To quantify the D-statistic values use the parser program:
python D-stat_parser.py P1_P2_P3_OG.dstat 1
This emits:
P1_P2_P3_OG.dstat Dstat ABBA BABA
If Dstat > 0. P2 and P3 share an excess of derived alleles
If Dstat < 0. P1 and P3 share an excess of derived alleles
The second argument "1" is optional. It emits the results in 1 line format. You can also print the results them with a header by not including the second argument but in general I find the method shown to be more useful.
Testing for statistical significance: Use the weighted_block_jackknife_D.py program to measure the standard error. python weighted_block_jackknfie_D.py P1_P2_P3_OG.dstat 5000000 Give the program the dstat file and the block size. It will then calculated the standard error. It will the output filename and standard error.
To determine whether your result is significant divide the result from the D-stat_parser by the weighted_block_jackknife_D result to get the Z-score. Z-scores > 3 are generally considered significant.
fhat. Quantifying Introgression
First decide whether to use the all sites version (suitable for most data) or the transversion only version (suitable for ancient DNA).
Then for each combination you want to test run:
fhat P1_all.fa P2_all.fa P3_all.fa P4_all.fa OG_all.fa 5000000 > P1_P2_P3_P4_OG.fhat
P1 is the individual in the species hypothesized to be recieving introgression with the least, ideally 0, detectable introgression (eg African human see Green et al. 2010)
P2 is the individual whose introgressed ancestry is being measured. (eg Non-African Human, see Green et al. 2010)
P3 and P4 are members of the candidate introgressing species ideally P3 should be as evolutionarily distant from P4 as P4 is from the actual introgressing individual (eg. Neanderthals, see Green et al. 2010)

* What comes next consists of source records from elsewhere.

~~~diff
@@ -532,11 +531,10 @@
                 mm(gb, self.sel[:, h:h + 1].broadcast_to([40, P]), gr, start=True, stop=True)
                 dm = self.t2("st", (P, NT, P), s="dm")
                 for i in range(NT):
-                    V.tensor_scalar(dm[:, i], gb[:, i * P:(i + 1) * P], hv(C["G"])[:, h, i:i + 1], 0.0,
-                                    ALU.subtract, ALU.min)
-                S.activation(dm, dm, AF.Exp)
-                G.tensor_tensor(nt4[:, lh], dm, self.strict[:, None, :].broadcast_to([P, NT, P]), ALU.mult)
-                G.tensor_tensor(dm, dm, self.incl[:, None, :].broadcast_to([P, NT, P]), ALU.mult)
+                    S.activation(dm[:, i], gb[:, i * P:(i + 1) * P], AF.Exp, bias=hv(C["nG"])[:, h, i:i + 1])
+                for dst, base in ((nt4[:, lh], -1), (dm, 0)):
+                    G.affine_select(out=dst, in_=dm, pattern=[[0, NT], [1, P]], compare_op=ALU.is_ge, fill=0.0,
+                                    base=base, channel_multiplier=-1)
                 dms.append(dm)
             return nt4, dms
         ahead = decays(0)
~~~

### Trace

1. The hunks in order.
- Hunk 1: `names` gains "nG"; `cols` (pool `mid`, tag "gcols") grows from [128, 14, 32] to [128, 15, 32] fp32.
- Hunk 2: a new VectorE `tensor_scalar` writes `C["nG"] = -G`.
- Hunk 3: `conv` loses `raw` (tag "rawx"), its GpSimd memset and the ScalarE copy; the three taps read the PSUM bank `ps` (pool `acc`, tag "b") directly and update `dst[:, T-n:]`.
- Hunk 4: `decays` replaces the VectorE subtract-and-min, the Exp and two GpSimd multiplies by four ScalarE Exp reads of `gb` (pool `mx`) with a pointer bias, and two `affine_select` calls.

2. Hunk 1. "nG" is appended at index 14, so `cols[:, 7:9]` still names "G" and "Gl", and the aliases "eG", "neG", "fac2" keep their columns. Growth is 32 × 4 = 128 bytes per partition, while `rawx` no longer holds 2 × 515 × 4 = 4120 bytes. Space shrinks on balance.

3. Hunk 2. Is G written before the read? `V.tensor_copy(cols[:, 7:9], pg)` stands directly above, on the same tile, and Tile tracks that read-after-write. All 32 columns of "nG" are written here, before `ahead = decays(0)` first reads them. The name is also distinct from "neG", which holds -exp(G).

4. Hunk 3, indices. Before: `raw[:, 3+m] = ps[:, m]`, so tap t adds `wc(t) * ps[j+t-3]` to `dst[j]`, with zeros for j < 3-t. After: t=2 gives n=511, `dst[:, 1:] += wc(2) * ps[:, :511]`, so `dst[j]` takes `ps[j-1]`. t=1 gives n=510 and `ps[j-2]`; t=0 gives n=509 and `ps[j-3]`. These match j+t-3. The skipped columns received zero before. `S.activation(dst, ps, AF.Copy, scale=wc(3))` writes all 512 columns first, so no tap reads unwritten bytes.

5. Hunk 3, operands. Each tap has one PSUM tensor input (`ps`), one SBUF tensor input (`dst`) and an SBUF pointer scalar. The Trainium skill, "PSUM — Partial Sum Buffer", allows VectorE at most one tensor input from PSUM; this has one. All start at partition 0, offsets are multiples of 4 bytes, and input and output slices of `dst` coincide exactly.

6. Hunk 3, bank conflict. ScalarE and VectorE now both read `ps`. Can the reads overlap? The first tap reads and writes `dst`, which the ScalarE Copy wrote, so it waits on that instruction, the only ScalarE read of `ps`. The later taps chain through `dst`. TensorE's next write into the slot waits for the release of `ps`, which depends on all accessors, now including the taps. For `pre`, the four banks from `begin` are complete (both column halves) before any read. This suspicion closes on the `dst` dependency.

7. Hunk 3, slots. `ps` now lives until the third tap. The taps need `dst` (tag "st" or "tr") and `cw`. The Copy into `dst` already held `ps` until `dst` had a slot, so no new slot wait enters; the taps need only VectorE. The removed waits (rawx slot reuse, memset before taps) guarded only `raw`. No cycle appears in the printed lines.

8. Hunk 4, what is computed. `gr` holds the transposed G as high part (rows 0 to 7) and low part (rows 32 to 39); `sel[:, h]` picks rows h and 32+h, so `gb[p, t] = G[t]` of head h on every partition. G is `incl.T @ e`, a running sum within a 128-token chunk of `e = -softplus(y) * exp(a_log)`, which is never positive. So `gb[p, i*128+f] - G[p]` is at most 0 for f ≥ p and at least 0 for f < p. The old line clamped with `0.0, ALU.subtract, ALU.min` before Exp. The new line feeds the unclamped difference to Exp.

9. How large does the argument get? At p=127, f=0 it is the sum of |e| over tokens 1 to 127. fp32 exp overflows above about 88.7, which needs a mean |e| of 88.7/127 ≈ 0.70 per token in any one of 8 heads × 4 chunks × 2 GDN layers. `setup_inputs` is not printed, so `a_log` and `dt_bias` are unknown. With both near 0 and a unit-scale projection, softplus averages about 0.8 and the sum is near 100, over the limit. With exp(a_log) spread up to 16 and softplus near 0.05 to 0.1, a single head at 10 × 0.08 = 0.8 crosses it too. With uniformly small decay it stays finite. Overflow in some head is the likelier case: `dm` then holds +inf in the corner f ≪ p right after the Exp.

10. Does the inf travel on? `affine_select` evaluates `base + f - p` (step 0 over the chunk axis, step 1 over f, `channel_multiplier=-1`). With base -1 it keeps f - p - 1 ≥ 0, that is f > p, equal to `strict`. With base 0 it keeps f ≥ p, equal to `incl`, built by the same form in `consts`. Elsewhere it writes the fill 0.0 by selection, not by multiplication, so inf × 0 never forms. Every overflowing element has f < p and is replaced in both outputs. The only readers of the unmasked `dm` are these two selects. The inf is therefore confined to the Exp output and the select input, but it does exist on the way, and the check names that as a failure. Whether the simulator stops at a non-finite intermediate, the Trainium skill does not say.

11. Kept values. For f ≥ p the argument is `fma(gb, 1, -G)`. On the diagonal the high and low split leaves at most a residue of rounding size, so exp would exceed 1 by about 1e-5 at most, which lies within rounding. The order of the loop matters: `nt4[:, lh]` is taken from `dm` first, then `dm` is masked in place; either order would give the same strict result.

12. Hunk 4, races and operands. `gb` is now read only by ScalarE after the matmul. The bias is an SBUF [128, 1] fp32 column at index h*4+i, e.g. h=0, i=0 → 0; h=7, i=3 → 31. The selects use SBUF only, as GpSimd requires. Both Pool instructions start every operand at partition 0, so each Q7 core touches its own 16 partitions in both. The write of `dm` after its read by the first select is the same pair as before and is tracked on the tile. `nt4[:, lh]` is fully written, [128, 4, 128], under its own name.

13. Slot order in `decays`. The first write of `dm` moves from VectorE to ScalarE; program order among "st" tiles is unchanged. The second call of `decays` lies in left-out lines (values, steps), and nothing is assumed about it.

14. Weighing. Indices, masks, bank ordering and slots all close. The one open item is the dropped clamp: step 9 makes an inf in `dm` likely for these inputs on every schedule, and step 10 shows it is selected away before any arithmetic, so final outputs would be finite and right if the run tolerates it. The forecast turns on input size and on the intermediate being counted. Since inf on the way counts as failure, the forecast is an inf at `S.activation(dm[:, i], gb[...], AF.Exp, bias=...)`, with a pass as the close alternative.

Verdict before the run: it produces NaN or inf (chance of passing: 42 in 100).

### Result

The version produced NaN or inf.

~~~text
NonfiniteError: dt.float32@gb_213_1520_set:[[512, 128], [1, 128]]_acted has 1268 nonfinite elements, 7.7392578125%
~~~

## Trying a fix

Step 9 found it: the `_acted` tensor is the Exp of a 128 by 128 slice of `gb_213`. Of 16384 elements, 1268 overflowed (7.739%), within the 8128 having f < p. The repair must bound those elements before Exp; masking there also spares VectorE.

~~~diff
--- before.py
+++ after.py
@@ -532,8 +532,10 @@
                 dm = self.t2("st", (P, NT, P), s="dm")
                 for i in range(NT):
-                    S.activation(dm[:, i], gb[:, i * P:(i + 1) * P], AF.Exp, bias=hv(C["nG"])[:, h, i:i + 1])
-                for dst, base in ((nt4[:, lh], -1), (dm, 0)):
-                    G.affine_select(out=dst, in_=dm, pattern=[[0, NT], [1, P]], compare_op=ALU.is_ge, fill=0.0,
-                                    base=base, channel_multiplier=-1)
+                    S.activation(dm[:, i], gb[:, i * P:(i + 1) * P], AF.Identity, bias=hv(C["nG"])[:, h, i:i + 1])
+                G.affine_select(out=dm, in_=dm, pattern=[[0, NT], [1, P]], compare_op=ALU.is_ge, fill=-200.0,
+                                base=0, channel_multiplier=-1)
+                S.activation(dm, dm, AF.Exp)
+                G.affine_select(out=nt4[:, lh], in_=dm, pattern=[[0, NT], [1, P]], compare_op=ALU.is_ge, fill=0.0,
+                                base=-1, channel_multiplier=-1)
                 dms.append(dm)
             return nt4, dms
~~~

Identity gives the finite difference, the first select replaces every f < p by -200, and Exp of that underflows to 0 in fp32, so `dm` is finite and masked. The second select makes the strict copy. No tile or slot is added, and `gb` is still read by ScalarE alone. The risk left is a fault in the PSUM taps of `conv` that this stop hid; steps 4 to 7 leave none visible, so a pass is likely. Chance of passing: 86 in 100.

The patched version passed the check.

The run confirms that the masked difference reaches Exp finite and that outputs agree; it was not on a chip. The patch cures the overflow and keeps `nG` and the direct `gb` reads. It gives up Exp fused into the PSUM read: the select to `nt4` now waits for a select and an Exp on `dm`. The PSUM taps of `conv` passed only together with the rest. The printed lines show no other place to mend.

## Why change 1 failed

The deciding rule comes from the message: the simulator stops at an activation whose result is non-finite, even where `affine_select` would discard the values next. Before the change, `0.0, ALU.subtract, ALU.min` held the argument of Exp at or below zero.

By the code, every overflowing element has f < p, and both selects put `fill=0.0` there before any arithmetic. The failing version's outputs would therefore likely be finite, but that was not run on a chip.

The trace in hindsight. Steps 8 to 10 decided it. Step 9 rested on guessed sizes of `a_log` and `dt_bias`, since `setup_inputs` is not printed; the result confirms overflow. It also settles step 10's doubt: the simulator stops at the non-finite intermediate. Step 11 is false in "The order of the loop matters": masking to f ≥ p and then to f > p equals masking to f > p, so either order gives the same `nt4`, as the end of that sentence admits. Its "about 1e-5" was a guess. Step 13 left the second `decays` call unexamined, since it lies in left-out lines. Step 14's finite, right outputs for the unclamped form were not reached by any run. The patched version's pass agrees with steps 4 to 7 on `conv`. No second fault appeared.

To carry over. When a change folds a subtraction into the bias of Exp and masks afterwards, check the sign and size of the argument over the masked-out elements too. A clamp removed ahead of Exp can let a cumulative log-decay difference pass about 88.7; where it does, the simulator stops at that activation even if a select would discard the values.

OG is the outgroup, this should be distant enough to not have incomplete lineage sorting or admixture with P1,P2 or P3. (eg. Chimp, see Green et al. 2010)
5000000 is the output block size, this is used to calculate weighted block jackknife significance later. 5Mb is the recommended block size for most species however, if the reference genome N50 is < 5Mb and admixture is ancient smaller values can be used without negative impacts. If you are testing for very recent admixture you may wish to increase the block size above 5Mb to ensure it is larger than the longest non-recombined block.
To quantify the fhat values use the parser program:
python fhat_parser.py P1_P2_P3_P4_OG.fhat
This emits:
P1_P2_P3_P4_OG.fhat %Admixed
If %Admixed > 0 this is the estimated introgressed fraction.
If %Admixed < 0 you set up the test incorrectly, P1 must be less admixed than P2. Unlike the D-statistic which is agnostic to P1 and P2 selection fhat does care. f(A,B,P3,P4,O) != -1 * f(B,A,P3,P4,O)
Testing for statistical significance:
Use the weighted_block_jackknife_fhat.py program to measure the standard error.
python weighted_block_jackknfie_fhat.py P1_P2_P3_P4_OG.fhat 5000000
Give the program the dstat file and the block size. It will then calculated the standard error.
It will the output filename and standard error.
To determine whether your result is significant divide the result from the fhat_parser by the weighted_block_jackknife_fhat result to get the Z-score. Z-scores > 3 are generally considered significant.